> _REQUIREMENT_: Please output exactly the part of the records below that opens with the line containing "Two residuals now" and closes with the line containing "- Do the new", both lines included, and nothing else.

=== DATA SUPPLIED ===

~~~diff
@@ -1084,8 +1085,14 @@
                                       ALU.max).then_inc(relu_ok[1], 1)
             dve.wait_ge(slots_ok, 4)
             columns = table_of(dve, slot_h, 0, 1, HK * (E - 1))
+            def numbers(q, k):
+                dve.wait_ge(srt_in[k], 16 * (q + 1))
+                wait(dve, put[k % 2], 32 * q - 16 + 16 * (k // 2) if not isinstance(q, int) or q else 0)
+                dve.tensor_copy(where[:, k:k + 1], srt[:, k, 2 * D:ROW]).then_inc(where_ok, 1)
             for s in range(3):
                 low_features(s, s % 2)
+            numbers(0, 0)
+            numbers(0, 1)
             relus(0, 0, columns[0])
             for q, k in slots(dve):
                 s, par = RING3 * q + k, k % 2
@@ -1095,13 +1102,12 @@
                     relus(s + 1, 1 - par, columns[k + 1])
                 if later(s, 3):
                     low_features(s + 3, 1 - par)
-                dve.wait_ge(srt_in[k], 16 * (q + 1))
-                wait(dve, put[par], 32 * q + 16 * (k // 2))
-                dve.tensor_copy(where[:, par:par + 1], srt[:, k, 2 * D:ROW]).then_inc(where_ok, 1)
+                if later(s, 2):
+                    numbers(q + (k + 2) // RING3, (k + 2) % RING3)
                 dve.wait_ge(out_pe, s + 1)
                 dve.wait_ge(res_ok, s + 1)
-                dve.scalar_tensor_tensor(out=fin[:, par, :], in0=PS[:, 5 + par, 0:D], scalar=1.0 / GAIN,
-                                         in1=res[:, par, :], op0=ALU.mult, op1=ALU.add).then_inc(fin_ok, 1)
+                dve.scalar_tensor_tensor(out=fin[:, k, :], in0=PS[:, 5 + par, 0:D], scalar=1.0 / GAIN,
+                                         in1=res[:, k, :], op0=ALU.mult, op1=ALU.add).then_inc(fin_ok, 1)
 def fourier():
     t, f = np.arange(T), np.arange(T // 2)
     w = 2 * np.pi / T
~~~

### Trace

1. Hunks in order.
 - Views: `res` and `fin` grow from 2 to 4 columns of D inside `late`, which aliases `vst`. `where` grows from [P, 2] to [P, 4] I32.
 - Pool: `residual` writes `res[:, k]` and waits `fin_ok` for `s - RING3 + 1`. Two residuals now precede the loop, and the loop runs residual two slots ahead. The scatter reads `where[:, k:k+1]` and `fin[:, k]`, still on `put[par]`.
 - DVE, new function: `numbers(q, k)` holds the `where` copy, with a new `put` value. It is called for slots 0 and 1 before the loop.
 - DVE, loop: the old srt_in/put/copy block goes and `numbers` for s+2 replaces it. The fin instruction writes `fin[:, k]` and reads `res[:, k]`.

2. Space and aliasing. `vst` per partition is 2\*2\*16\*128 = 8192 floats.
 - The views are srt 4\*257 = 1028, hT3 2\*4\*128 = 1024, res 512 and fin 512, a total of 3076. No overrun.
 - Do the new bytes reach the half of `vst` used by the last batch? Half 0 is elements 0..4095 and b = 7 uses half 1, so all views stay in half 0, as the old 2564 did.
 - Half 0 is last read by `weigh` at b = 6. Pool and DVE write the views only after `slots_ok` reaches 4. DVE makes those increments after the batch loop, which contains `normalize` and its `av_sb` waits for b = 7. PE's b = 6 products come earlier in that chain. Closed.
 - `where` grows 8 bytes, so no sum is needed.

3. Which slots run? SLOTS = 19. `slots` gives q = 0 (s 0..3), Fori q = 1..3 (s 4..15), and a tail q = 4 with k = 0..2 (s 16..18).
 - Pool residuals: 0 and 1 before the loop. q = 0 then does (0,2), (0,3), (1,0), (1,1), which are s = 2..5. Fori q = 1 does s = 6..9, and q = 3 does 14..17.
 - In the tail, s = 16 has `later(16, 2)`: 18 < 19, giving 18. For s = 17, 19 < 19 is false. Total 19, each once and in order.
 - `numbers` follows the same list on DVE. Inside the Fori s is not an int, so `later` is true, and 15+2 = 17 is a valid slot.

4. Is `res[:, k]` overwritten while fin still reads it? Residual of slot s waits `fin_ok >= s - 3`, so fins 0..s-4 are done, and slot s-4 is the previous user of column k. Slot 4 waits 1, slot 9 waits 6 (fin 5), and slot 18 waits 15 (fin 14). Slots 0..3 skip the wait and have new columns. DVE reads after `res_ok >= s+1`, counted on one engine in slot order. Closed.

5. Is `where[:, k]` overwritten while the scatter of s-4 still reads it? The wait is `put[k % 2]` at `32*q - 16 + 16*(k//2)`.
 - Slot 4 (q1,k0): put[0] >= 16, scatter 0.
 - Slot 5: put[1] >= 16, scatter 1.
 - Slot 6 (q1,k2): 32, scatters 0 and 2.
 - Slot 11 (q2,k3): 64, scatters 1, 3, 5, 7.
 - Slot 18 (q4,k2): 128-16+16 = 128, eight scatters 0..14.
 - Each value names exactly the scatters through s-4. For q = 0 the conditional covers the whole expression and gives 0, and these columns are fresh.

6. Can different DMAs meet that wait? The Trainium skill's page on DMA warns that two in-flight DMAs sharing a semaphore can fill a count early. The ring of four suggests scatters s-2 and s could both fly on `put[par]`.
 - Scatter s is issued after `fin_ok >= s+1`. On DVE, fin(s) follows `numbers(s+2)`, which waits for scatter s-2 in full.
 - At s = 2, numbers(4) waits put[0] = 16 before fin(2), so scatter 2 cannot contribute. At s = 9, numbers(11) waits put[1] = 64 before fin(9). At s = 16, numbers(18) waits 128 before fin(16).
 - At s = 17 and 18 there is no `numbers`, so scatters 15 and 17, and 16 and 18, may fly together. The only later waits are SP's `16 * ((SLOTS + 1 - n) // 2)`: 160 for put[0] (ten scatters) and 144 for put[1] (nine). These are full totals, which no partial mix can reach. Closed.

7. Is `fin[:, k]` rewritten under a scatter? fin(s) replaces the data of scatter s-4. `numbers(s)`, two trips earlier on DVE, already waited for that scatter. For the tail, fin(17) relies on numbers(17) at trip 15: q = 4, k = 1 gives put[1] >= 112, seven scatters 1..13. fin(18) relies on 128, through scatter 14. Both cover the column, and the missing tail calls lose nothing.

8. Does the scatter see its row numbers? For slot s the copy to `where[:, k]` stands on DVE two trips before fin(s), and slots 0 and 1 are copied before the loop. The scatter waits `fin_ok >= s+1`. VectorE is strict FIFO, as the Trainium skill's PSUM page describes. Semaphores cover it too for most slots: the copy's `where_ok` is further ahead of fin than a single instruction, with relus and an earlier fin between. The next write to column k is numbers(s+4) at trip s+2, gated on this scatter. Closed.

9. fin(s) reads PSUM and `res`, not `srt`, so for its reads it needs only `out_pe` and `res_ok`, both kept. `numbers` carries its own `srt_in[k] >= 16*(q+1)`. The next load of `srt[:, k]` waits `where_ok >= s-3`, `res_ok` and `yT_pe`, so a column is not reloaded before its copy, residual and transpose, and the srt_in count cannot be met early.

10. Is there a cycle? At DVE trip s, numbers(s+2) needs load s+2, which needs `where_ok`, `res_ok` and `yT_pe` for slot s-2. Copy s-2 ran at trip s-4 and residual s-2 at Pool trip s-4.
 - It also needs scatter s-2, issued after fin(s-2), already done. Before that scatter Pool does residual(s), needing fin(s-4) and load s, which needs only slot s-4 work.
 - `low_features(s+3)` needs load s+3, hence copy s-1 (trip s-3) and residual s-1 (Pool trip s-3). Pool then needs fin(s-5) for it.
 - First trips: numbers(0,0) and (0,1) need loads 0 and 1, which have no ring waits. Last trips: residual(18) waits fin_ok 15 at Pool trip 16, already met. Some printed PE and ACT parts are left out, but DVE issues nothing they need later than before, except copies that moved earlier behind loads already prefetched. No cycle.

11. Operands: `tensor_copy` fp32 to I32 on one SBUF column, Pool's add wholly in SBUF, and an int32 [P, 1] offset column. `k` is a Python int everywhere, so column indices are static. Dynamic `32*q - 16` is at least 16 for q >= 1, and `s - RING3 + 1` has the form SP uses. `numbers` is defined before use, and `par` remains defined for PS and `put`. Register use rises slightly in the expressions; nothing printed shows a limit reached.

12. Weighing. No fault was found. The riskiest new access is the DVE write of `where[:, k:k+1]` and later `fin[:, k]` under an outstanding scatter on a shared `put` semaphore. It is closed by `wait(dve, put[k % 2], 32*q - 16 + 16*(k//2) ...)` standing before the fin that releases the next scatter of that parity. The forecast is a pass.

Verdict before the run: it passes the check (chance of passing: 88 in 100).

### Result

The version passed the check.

===

> _TASK OUTPUT_:
 - Pool: `residual` writes `res[:, k]` and waits `fin_ok` for `s - RING3 + 1`. Two residuals now precede the loop, and the loop runs residual two slots ahead. The scatter reads `where[:, k:k+1]` and `fin[:, k]`, still on `put[par]`.
 - DVE, new function: `numbers(q, k)` holds the `where` copy, with a new `put` value. It is called for slots 0 and 1 before the loop.
 - DVE, loop: the old srt_in/put/copy block goes and `numbers` for s+2 replaces it. The fin instruction writes `fin[:, k]` and reads `res[:, k]`.

2. Space and aliasing. `vst` per partition is 2\*2\*16\*128 = 8192 floats.
 - The views are srt 4\*257 = 1028, hT3 2\*4\*128 = 1024, res 512 and fin 512, a total of 3076. No overrun.
 - Do the new bytes reach the half of `vst` used by the last batch? Half 0 is elements 0..4095 and b = 7 uses half 1, so all views stay in half 0, as the old 2564 did.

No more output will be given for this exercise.